The [Cu(H20)6]2+ solution is pale blue. The [CuCl4]2− solution is yellow. When the ligand exchange occurs, a colour change is observed.
If the ligands are similar in size, the coordination number and the shape of the complex ion will not change. For instance, CN−and OH− ligands are similar in size and have the same charge, so when forming a complex ion will adopt the same shape.
Example
H2O and NH3 are similar in size. In the ligand exchange below, the shape of the complex ion does not change; both [Cr(H2O)6]3+ and [Cr(NH3)6]3+ complex ions are octahedral in shape.
[Cr(H2O)6]3+(aq) + 6NH3(aq)⇌[Cr(NH3)6]3+(aq) + 6H2O(l)
Sometimes ligand exchange involves partial substitution.
Example
The reaction below only happens when an excess ammonia is added.
[Cu(H2O)6]2+(aq) + 4NH3(aq)⇌[Cu(NH3)4(H2O)2]2+(aq) + 4H2O(l)
Positive entropy change
Ligand exchange reactions involve the breaking and formation of new bonds. Ligand exchange reactions have very small enthalpy changes as the bonds broken and the new bonds formed have very similar strengths.
Ligand exchange reactions are driven by positive entropy change. Substituting monodentate ligands with bidentate or multidentate ligands increases the number of particles in the solution and therefore increases the entropy.
Example
[Cr(NH3)6]3+(aq) + EDTA4−(aq)→[Cr(EDTA)]−(aq) + 6NH3(aq)
In this reaction the monodentate ligands are replaced by EDTA, a multidentate ligand. A more stable complex forms. This reaction has a very small enthalpy change.
This reaction has a large positive entropy change as it goes from two particles to seven particles; this gives rise to a negative free energy change and the reaction is feasible.
Coloured precipitates
When transition elements are added to water, metal-aqua ions form. The metal-aqua ions have the formula [M(H2O)6]n+ but can be written as Mn+ if there are only water ligands present.
When an aqueous solution of a transition metal ion is mixed with aqueous ammonia or sodium hydroxide an acid-base reaction takes place. The water ligands of the complex ions are deprotonated and a coloured hydroxide precipitate forms.

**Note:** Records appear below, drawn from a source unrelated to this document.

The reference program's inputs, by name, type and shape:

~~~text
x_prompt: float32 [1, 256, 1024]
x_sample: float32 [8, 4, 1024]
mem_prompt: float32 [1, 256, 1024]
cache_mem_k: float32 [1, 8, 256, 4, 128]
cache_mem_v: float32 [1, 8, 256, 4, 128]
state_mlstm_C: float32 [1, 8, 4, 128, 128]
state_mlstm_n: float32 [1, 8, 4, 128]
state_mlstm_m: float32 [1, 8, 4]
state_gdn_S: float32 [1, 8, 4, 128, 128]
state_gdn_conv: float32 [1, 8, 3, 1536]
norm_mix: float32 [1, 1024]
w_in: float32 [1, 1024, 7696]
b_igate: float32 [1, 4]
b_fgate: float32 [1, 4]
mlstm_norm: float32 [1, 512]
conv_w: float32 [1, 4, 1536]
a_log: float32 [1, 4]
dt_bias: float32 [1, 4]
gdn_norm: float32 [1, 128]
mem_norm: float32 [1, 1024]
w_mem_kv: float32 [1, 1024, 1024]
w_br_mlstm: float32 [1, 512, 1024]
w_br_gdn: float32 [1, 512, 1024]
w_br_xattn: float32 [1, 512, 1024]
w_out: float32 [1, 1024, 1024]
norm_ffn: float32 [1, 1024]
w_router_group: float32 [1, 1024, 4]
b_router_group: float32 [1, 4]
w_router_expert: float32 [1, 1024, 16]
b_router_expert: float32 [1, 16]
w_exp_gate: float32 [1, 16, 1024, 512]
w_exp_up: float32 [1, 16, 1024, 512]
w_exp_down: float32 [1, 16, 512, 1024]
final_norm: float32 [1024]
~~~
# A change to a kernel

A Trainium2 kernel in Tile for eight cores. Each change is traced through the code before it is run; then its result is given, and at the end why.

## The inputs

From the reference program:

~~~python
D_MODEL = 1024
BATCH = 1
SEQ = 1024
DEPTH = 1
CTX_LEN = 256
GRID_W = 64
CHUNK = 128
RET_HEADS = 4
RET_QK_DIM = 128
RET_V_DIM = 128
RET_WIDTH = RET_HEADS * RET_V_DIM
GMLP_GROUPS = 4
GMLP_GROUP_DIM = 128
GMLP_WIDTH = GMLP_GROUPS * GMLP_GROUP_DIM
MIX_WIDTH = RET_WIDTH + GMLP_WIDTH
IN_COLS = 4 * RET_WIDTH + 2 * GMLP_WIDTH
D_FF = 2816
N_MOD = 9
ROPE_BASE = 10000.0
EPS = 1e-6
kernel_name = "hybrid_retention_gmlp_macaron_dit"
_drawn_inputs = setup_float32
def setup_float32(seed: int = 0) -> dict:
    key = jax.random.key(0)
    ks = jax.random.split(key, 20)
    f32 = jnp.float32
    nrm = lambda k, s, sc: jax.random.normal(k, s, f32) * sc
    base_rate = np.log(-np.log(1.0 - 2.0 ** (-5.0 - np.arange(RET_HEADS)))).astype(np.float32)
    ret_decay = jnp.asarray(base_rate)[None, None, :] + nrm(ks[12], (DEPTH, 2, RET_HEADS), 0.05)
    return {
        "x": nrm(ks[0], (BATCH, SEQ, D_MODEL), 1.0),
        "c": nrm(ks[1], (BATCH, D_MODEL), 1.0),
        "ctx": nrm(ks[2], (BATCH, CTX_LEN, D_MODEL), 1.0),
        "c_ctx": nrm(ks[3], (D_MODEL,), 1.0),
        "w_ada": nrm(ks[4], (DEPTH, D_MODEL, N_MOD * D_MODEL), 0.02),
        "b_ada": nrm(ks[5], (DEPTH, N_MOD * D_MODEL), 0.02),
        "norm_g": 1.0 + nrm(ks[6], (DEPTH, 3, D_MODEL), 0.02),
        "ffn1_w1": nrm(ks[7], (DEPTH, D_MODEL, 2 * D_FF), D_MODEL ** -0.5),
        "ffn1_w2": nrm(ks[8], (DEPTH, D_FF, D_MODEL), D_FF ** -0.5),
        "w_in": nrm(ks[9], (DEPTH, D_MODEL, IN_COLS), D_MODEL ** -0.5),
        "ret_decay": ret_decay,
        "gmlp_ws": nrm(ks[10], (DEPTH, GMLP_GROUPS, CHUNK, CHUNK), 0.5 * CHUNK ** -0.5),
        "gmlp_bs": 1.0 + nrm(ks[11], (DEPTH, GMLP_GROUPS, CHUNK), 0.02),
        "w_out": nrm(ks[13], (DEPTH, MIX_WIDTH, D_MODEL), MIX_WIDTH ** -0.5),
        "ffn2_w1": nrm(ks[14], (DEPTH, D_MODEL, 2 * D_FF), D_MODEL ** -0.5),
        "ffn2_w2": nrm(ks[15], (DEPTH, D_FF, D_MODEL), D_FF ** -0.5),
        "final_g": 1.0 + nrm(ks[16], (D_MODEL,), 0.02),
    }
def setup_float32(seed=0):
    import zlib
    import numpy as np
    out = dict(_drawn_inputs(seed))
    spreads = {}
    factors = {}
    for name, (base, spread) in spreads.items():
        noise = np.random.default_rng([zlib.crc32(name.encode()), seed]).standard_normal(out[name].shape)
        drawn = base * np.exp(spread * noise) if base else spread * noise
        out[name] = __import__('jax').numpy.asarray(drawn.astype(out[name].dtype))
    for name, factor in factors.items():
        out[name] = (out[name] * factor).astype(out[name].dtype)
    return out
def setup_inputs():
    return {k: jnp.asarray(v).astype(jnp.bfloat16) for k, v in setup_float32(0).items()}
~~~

To reverse the reaction, an acid can be added to the hydroxide precipitate to protonate the hydroxide ligands. The metal-aqua ions formed are soluble and the precipitate will eventually dissolve.
Iron(II)
[Fe(H2O)6]2+ solution is pale green. The [Fe(OH)2(H2O)4] precipitate formed is green. The precipitate darkens over time; this is because the precipitate gets oxidised by oxygen and water in the air which forms iron(III) hydroxide.
[Fe(H2O)6]2+(aq) + 2OH−(aq)→[Fe(OH)2(H2O)4](s) + 2H2O(l)
[Fe(H2O)6]2+(aq) + 2NH3(aq)→[Fe(OH)2(H2O)4](s) + 2NH4+(aq)
Iron(III)
[Fe(H2O)6]3+ solution is yellow. The [Fe(OH)3(H2O)3] precipitate formed is orange and darkens over time.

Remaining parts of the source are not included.